From the first line to the last, please write out the data exactly.

☆ ☆ ☆ ☆

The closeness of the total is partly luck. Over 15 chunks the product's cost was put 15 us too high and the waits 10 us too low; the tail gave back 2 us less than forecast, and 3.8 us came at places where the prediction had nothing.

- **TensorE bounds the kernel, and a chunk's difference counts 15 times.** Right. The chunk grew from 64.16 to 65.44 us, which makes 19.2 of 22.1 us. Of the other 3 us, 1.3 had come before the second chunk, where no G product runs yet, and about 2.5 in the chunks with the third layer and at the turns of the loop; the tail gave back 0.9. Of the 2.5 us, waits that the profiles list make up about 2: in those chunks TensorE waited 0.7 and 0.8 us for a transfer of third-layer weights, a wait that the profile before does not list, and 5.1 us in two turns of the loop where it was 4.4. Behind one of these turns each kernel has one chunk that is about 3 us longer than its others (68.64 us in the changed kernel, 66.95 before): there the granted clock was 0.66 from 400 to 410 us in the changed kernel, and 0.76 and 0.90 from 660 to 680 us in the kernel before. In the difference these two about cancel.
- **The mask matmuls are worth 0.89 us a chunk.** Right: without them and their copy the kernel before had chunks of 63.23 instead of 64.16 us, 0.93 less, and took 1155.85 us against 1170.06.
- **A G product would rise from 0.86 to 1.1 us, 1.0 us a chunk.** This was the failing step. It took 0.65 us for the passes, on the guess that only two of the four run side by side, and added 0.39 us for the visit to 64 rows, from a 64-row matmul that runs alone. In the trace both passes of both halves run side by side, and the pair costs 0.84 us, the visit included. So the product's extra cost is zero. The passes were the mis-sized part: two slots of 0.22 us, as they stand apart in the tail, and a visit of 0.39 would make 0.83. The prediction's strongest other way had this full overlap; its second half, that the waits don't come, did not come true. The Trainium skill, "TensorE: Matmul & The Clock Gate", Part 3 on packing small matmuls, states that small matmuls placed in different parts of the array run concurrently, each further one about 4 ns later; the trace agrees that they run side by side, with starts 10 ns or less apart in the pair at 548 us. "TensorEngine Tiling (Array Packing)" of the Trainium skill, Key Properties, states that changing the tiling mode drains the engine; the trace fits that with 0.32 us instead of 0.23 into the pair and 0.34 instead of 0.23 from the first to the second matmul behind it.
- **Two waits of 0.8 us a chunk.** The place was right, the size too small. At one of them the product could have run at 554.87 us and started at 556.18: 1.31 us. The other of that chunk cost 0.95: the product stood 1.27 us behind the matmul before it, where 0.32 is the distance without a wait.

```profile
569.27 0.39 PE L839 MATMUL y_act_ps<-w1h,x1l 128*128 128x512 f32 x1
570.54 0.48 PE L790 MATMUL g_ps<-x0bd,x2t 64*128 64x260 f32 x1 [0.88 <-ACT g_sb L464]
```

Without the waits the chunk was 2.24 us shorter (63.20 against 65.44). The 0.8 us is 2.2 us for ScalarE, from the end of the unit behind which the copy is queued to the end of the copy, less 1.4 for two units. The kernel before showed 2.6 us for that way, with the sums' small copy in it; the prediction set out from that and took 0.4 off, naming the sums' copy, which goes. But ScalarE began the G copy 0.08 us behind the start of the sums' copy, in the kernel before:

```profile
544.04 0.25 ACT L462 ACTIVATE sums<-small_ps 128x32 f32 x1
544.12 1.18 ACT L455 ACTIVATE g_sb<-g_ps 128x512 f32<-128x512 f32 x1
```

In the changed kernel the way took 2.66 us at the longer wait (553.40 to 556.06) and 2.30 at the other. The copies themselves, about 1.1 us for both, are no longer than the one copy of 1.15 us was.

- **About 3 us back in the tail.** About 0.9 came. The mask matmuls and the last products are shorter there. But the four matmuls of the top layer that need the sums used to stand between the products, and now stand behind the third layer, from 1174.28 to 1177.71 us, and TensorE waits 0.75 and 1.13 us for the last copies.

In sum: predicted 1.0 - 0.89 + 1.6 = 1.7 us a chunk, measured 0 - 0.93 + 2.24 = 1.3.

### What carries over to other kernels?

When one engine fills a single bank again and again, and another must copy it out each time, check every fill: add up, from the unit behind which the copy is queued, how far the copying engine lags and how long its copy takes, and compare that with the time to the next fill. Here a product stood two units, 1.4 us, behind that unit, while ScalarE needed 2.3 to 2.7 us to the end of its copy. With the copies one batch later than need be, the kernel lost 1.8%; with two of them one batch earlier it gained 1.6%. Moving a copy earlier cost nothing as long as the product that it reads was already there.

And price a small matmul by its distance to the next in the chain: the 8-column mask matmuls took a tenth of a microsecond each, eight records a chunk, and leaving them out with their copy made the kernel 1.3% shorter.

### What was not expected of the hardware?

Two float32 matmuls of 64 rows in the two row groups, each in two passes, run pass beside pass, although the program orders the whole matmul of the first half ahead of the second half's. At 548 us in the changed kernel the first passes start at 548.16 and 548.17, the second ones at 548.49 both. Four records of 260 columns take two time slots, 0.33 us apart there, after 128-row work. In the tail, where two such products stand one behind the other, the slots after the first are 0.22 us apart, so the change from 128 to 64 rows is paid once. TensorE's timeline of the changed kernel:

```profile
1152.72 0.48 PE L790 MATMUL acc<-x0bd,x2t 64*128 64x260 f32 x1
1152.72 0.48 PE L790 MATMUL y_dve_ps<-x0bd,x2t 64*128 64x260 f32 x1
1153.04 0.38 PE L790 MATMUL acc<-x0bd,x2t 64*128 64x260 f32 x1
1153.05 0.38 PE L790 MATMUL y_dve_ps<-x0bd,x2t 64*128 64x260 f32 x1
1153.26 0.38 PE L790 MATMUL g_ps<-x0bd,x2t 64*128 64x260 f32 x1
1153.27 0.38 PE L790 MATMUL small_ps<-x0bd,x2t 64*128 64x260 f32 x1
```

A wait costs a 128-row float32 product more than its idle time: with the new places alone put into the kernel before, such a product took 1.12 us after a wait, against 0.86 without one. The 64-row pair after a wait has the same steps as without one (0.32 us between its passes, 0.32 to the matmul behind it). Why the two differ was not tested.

☆ ☆ ☆ ☆

Result of this exercise:
The closeness of the total is partly luck. Over 15 chunks the product's cost was put 15 us too high and the waits 10 us too low; the tail gave back 2 us less than forecast, and 3.8 us came at places where the prediction had nothing.

- **TensorE bounds the kernel, and a chunk's difference counts 15 times.** Right. The chunk grew from 64.16 to 65.44 us, which makes 19.2 of 22.1 us. Of the other 3 us, 1.3 had come before the second chunk, where no G product runs yet, and about 2.5 in the chunks with the third layer and at the turns of the loop; the tail gave back 0.9. Of the 2.5 us, waits that the profiles list make up about 2: in those chunks TensorE waited 0.7 and 0.8 us for a transfer of third-layer weights, a wait that the profile before does not list, and 5.1 us in two turns of the loop where it was 4.4. Behind one of these turns each kernel has one chunk that is about 3 us longer than its others (68.64 us in the changed kernel, 66.95 before): there the granted clock was 0.66 from 400 to 410 us in the changed kernel, and 0.76 and 0.90 from 660 to 680 us in the kernel before. In the difference these two about cancel.
- **The mask matmuls are worth 0.89 us a chunk.** Right: without them and their copy the kernel before had chunks of 63.23 instead of 64.16 us, 0.93 less, and took 1155.85 us against 1170.06.
- **A G product would rise from 0.86 to 1.1 us, 1.0 us a chunk.** This was the failing step. It took 0.65 us for the passes, on the guess that only two of the four run side by side, and added 0.39 us for the visit to 64 rows, from a 64-row matmul that runs alone. In the trace both passes of both halves run side by side, and the pair costs 0.84 us, the visit included. So the product's extra cost is zero. The passes were the mis-sized part: two slots of 0.22 us, as they stand apart in the tail, and a visit of 0.39 would make 0.83. The prediction's strongest other way had this full overlap; its second half, that the waits don't come, did not come true. The Trainium skill, "TensorE: Matmul & The Clock Gate", Part 3 on packing small matmuls, states that small matmuls placed in different parts of the array run concurrently, each further one about 4 ns later; the trace agrees that they run side by side, with starts 10 ns or less apart in the pair at 548 us. "TensorEngine Tiling (Array Packing)" of the Trainium skill, Key Properties, states that changing the tiling mode drains the engine; the trace fits that with 0.32 us instead of 0.23 into the pair and 0.34 instead of 0.23 from the first to the second matmul behind it.
- **Two waits of 0.8 us a chunk.** The place was right, the size too small. At one of them the product could have run at 554.87 us and started at 556.18: 1.31 us. The other of that chunk cost 0.95: the product stood 1.27 us behind the matmul before it, where 0.32 is the distance without a wait.

```profile
569.27 0.39 PE L839 MATMUL y_act_ps<-w1h,x1l 128*128 128x512 f32 x1
570.54 0.48 PE L790 MATMUL g_ps<-x0bd,x2t 64*128 64x260 f32 x1 [0.88 <-ACT g_sb L464]
```

Without the waits the chunk was 2.24 us shorter (63.20 against 65.44). The 0.8 us is 2.2 us for ScalarE, from the end of the unit behind which the copy is queued to the end of the copy, less 1.4 for two units. The kernel before showed 2.6 us for that way, with the sums' small copy in it; the prediction set out from that and took 0.4 off, naming the sums' copy, which goes. But ScalarE began the G copy 0.08 us behind the start of the sums' copy, in the kernel before:

```profile
544.04 0.25 ACT L462 ACTIVATE sums<-small_ps 128x32 f32 x1
544.12 1.18 ACT L455 ACTIVATE g_sb<-g_ps 128x512 f32<-128x512 f32 x1
```

In the changed kernel the way took 2.66 us at the longer wait (553.40 to 556.06) and 2.30 at the other. The copies themselves, about 1.1 us for both, are no longer than the one copy of 1.15 us was.

- **About 3 us back in the tail.** About 0.9 came. The mask matmuls and the last products are shorter there. But the four matmuls of the top layer that need the sums used to stand between the products, and now stand behind the third layer, from 1174.28 to 1177.71 us, and TensorE waits 0.75 and 1.13 us for the last copies.

In sum: predicted 1.0 - 0.89 + 1.6 = 1.7 us a chunk, measured 0 - 0.93 + 2.24 = 1.3.

### What carries over to other kernels?

When one engine fills a single bank again and again, and another must copy it out each time, check every fill: add up, from the unit behind which the copy is queued, how far the copying engine lags and how long its copy takes, and compare that with the time to the next fill. Here a product stood two units, 1.4 us, behind that unit, while ScalarE needed 2.3 to 2.7 us to the end of its copy. With the copies one batch later than need be, the kernel lost 1.8%; with two of them one batch earlier it gained 1.6%. Moving a copy earlier cost nothing as long as the product that it reads was already there.

And price a small matmul by its distance to the next in the chain: the 8-column mask matmuls took a tenth of a microsecond each, eight records a chunk, and leaving them out with their copy made the kernel 1.3% shorter.

### What was not expected of the hardware?

Two float32 matmuls of 64 rows in the two row groups, each in two passes, run pass beside pass, although the program orders the whole matmul of the first half ahead of the second half's. At 548 us in the changed kernel the first passes start at 548.16 and 548.17, the second ones at 548.49 both. Four records of 260 columns take two time slots, 0.33 us apart there, after 128-row work. In the tail, where two such products stand one behind the other, the slots after the first are 0.22 us apart, so the change from 128 to 64 rows is paid once. TensorE's timeline of the changed kernel:

```profile
1152.72 0.48 PE L790 MATMUL acc<-x0bd,x2t 64*128 64x260 f32 x1
1152.72 0.48 PE L790 MATMUL y_dve_ps<-x0bd,x2t 64*128 64x260 f32 x1
1153.04 0.38 PE L790 MATMUL acc<-x0bd,x2t 64*128 64x260 f32 x1
1153.05 0.38 PE L790 MATMUL y_dve_ps<-x0bd,x2t 64*128 64x260 f32 x1
1153.26 0.38 PE L790 MATMUL g_ps<-x0bd,x2t 64*128 64x260 f32 x1
1153.27 0.38 PE L790 MATMUL small_ps<-x0bd,x2t 64*128 64x260 f32 x1
```

A wait costs a 128-row float32 product more than its idle time: with the new places alone put into the kernel before, such a product took 1.12 us after a wait, against 0.86 without one. The 64-row pair after a wait has the same steps as without one (0.32 us between its passes, 0.32 to the matmul behind it). Why the two differ was not tested.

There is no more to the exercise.